Но в Тасмане жили черты бессовестного авантюризма. Достоверно известно, что время от времени покровитель его - губернатор Антони ван Диемен и достопочтенный Совет города Батавии использовали Тасмана для каких-то темных махинаций, связанных с японской торговлей. Не подлежит сомнению также, что однажды он похитил - на свой собственный страх и риск влиятельного китайца, мешавшего проведению каких-то деловых переговоров между Тасманом и султаном Ачина1
-----------------
1 А с h i n - нидерландские владения на Суматре.
Возможно, что китаец этот был весьма недостойной личностью, но все-таки хотелось бы знать, чем он кончил, да и все это предприятие вызывает большие сомнения. Затем, уже в преклонном возрасте, Тасман был замешан в какой-то неблаговидной истории, что заставило общину верующих, к которой он принадлежал, предложить ему выйти из числа ее членов. Даже достопочтенный Совет был встревожен и уволил Тасмана с его поста, хотя - что чрезвычайно характерно - не отказался от его услуг. Решение Совета освещает характер этого человека ярче, чем любой скандальный анекдот. Он был очень ценным, но компрометирующим слугой.
Все эти огорчительные подробности стали мне известны совсем недавно, когда я прочел одну очень забавную и интересную книжку; но, должен сознаться, что давнее мое восхищение Тасманом, как одним из творцов воинствующей географии, не особенно от этого пострадало. Был ли он нерадивым, или не был, но во время своего плавания он нанес на карту 8000 миль побережья острова, который, по всеобщему согласию, именуется теперь континентом, и этот очень старый в геологическом смысле континент является домом очень молодой нации, будущее которой таит в себе все возможности материального и интеллектуального расцвета.

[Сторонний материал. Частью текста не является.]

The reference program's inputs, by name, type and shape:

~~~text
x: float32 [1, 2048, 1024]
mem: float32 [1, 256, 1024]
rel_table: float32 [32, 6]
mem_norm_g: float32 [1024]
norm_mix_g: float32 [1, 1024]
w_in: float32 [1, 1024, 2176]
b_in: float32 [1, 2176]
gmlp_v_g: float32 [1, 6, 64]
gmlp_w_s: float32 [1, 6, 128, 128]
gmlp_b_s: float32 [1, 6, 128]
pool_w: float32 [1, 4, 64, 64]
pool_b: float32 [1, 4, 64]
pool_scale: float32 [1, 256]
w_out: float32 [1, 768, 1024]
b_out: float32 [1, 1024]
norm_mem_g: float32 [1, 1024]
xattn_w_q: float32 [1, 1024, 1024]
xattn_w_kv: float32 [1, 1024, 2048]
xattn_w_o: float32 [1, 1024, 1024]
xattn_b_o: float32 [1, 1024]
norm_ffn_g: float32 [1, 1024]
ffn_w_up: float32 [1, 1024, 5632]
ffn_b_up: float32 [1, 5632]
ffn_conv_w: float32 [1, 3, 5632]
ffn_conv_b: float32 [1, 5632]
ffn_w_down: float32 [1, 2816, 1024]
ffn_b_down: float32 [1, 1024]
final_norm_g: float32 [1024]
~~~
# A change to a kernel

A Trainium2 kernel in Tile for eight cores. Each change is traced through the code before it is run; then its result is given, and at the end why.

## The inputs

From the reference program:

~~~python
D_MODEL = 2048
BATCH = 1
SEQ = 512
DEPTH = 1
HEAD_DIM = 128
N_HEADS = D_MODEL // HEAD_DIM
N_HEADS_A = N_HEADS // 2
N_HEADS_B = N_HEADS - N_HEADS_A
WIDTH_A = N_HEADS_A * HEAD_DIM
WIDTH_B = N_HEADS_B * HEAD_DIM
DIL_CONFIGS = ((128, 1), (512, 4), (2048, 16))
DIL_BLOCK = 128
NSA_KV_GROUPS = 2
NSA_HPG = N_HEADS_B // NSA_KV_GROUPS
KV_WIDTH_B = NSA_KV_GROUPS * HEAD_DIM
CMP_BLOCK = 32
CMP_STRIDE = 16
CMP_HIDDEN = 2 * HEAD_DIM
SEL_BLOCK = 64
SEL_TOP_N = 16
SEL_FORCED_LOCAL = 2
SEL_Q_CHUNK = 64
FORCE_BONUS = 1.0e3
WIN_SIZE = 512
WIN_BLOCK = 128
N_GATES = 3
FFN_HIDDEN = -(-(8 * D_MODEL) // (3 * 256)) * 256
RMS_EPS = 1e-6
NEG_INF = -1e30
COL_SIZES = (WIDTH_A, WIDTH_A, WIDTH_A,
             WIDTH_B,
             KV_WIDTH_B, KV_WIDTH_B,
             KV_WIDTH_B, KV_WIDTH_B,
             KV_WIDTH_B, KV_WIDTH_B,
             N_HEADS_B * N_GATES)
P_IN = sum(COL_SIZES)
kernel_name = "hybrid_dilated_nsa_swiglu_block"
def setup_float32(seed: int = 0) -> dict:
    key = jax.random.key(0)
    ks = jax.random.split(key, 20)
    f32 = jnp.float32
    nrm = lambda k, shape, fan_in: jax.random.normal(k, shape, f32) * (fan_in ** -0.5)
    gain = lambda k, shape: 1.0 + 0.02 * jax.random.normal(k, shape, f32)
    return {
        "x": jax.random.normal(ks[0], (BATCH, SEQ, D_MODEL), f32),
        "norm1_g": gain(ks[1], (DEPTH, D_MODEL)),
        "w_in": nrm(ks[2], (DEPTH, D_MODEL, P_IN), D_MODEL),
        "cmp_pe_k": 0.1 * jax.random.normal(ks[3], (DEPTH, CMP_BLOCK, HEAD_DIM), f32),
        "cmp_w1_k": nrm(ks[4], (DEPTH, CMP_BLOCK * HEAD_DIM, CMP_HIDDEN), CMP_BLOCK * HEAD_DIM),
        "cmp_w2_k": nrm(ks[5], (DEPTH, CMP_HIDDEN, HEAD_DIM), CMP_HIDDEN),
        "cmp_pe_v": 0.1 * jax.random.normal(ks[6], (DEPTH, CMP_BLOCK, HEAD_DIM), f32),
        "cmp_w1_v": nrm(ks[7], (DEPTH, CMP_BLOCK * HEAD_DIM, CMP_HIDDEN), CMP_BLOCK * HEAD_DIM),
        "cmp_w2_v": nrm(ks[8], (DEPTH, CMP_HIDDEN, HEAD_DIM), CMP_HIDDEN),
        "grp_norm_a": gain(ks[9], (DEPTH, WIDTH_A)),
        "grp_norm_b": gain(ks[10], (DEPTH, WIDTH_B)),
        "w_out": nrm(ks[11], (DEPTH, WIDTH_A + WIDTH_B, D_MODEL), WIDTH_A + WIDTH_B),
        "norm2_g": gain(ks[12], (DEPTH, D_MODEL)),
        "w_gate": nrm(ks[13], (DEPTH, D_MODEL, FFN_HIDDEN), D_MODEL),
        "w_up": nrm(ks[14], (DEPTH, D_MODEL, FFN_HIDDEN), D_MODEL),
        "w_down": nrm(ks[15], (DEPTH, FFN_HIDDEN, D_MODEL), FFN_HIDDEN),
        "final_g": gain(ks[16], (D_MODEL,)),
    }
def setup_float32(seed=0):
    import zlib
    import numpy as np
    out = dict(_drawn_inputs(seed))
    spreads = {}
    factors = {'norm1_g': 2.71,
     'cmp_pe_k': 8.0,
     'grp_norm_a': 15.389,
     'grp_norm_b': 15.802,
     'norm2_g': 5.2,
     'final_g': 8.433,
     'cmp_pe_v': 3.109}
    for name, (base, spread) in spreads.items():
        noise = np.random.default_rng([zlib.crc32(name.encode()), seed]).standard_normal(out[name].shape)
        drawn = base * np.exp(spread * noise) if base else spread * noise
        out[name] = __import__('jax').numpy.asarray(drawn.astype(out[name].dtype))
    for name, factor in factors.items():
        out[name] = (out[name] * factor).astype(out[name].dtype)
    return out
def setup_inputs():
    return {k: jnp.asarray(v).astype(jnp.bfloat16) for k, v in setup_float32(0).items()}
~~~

Мне хотелось бы думать, что в уголке Елисейских Полей, уготованном для великих мореплавателей, Джемс Кук не отвернулся от учтивых приветствий Абеля Тасмана, своего сотоварища моряка, который, - озадаченно и не слишком толково, в духе тех времен,- но первым доложил о существовании Новой Зеландии за 130 лет до того, как капитан Кук, во время второго своего путешествия, навеки покончил с призраком Terra Australia Incognita и прибавил Новую Зеландию к области научных исследований победоносной географии сегодняшнего дня.
Ни малейшая тень подозрения в нерадивости или сомнительных мотивах не омрачает подвигов капитана Кука, пришедшего из хижины земледельца, чтобы занять первенствующее место среди всех мастеров морских исследований, трудившихся над великой географической проблемой Тихого океана.
"Усилие" - так назывался корабль, на котором Кук отправился в свое первое плавание, и это слово было лозунгом всей его профессиональной жизни. "Решимость" именовался корабль, которым он командовал во время своей второй экспедиции, - и решимость была направляющей чертой его душевного облика. Не скажу, что самой великой чертой, потому что он обладал и другими мужественными свойствами большого человека.